Enfin, la souche de Bobo Dioulasso est apparue sensible au
fipronil. CHANDRE et RIVIÈRE (9) ont obtenu des résultats
similaires à Bouaké et à Abidjan, ce qui semble confirmer la
sensibilité de C. quinquefasciatus au fipronil dans ces deux
pays. Toutefois, le fipronil agit sur la même cible (canaux
chlorures récepteurs GABA) que les cyclodiènes et notamment la dieldrine (2). De ce fait, un risque de résistance croisée existe, puisque les populations de C. quinquefasciatus
en Afrique de l’Ouest sont en général fortement résistantes
à la dieldrine. Cette caractéristique reste néanmoins à être
vérifiée à Bobo Dioulasso. Par conséquent, l’utilisation du
fipronil ou d’autres phényl pyrazoles en lutte anticulicidienne
nécessiterait un suivi régulier de la sensibilité des populations
cibles (adultes) et des mécanismes de résistance éventuellement impliqués.

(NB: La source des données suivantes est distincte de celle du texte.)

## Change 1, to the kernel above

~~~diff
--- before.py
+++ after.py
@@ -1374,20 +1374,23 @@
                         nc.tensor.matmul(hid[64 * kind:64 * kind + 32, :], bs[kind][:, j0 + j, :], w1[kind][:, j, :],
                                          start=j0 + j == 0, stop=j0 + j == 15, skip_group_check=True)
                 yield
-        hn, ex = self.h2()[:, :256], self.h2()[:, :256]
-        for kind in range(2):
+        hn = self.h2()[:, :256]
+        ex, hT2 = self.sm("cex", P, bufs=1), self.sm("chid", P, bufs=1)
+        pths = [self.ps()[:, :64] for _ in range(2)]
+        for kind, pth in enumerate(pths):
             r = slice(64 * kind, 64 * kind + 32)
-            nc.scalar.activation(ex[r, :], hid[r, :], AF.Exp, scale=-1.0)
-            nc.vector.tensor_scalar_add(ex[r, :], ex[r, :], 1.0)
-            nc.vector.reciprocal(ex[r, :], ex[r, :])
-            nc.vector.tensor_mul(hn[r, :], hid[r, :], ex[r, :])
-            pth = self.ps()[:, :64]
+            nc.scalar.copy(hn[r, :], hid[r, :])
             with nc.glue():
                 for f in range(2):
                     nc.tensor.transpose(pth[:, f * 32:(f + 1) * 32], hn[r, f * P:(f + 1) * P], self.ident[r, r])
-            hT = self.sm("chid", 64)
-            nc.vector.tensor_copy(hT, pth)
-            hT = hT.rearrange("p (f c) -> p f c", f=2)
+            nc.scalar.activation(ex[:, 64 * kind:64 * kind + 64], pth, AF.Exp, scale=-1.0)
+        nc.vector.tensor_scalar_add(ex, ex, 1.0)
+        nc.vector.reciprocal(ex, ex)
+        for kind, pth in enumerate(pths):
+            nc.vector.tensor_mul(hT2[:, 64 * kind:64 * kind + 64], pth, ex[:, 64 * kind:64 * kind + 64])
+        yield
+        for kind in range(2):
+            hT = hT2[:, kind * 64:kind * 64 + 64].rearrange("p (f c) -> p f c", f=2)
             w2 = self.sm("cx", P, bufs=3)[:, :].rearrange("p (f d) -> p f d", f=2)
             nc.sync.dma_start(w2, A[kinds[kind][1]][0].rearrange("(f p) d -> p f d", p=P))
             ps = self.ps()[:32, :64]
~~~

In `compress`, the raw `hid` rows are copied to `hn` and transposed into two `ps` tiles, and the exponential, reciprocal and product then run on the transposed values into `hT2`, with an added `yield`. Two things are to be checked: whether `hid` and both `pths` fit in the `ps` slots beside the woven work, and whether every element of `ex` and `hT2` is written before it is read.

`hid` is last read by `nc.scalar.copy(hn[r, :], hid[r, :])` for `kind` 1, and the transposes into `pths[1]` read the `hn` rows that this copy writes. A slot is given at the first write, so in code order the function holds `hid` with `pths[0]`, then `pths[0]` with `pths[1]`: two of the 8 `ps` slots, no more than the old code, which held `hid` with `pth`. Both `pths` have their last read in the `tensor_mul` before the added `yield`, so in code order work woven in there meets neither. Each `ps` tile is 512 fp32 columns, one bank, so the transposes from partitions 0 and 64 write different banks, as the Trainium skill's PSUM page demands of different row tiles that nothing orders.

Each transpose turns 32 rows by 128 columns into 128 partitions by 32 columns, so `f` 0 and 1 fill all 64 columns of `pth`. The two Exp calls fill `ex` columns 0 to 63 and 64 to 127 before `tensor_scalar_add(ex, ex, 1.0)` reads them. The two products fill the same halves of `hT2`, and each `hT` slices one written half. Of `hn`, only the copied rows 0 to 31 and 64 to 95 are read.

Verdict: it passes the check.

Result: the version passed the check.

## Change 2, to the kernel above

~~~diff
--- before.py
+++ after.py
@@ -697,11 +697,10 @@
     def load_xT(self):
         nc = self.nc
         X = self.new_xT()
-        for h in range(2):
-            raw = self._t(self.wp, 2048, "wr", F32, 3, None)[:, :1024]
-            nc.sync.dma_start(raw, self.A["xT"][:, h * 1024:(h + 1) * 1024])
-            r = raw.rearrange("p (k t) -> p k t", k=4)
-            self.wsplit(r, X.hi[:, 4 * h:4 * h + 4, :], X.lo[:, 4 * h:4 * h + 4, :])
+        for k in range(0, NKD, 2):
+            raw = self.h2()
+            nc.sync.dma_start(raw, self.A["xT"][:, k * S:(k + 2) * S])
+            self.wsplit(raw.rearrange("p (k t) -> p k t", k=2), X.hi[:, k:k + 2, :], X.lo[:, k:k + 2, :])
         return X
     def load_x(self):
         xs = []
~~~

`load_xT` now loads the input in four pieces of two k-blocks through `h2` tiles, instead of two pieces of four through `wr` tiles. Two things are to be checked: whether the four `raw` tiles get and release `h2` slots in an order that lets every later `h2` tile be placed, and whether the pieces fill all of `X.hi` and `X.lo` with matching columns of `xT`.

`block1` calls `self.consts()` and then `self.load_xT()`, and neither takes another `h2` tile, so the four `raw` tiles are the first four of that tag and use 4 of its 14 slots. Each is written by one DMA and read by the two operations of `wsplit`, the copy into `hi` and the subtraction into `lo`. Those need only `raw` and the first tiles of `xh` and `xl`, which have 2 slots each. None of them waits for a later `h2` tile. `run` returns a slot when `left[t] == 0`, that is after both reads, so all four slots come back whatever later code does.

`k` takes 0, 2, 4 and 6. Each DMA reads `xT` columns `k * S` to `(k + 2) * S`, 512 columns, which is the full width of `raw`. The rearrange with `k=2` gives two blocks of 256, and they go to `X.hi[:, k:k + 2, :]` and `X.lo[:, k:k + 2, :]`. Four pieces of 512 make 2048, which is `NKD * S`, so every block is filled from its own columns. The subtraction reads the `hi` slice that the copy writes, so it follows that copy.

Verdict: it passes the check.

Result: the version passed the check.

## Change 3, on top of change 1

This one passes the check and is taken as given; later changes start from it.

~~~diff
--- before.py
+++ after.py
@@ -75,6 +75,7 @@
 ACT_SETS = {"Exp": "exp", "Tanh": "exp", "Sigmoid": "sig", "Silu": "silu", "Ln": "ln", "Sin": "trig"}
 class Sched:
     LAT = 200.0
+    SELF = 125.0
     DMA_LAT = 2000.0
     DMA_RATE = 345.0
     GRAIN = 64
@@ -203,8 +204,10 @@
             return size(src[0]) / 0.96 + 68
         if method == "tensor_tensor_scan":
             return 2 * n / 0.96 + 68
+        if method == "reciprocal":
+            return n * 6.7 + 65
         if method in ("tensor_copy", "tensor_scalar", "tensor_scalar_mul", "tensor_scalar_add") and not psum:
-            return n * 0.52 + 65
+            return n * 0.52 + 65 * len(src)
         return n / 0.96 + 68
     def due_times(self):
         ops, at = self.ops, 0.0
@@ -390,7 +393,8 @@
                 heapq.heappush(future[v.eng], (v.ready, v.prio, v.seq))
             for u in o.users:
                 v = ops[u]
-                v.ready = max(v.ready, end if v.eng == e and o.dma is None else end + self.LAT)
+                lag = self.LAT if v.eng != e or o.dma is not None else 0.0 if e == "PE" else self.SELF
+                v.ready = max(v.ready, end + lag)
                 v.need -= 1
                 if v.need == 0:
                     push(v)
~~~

Nos résultats montrent, à l’instar du fipronil, que la souche
de Bobo Dioulasso est sensible à B. sphaericus. À Maroua,
ville soudano-sahélienne du nord-Cameroun, BALDET (3) a
obtenu des niveaux de sensibilité similaires à ceux observés à
Bobo. Cette efficacité de B. sphaericus constitue une alternative de lutte intéressante, étant donné le développement de la
résistance aux insecticides chimiques chez C. quinquefasciatus
(5). Toutefois, les forts niveaux de résistance à B. sphaericus
chez C. quinquefasciatus en Inde et au Brésil, après seulement
Bull Soc Pathol Exot, 2005, 98, 5, 406-410
quelques années d’utilisation opérationnelle, soulignent là
encore tout l’intérêt d’un suivi régulier de la sensibilité des
populations cibles (20).
Conclusion
La résistance des populations de C. quinquefasciatus à Bobo
Dioulasso s’étend aux organochlorés et aux pyréthrinoïdes.
Une baisse de sensibilité est notée pour les organophosphorés
et les carbamates. En revanche, C. quinquefasciatus est sensible aux phényl pyrazoles et à B. sphaericus. Face à ce constat, une lutte larvicide contre C. quinquefasciatus utilisant en
rotation ces trois familles d’insecticides (organophosphorés,
phényl pyrazole, bio-larvicide) pourrait être envisagée. Cette
lutte pourrait se faire également dans le cadre d’une approche intégrée, prenant en compte l’assainissement du milieu
et l’utilisation des moustiquaires imprégnées. En outre, une
surveillance régulière de la sensibilité des populations cibles
et des mécanismes de résistance éventuellement impliqués est
indispensable et devrait être partie intégrante de tout programme de lutte anti-vectorielle.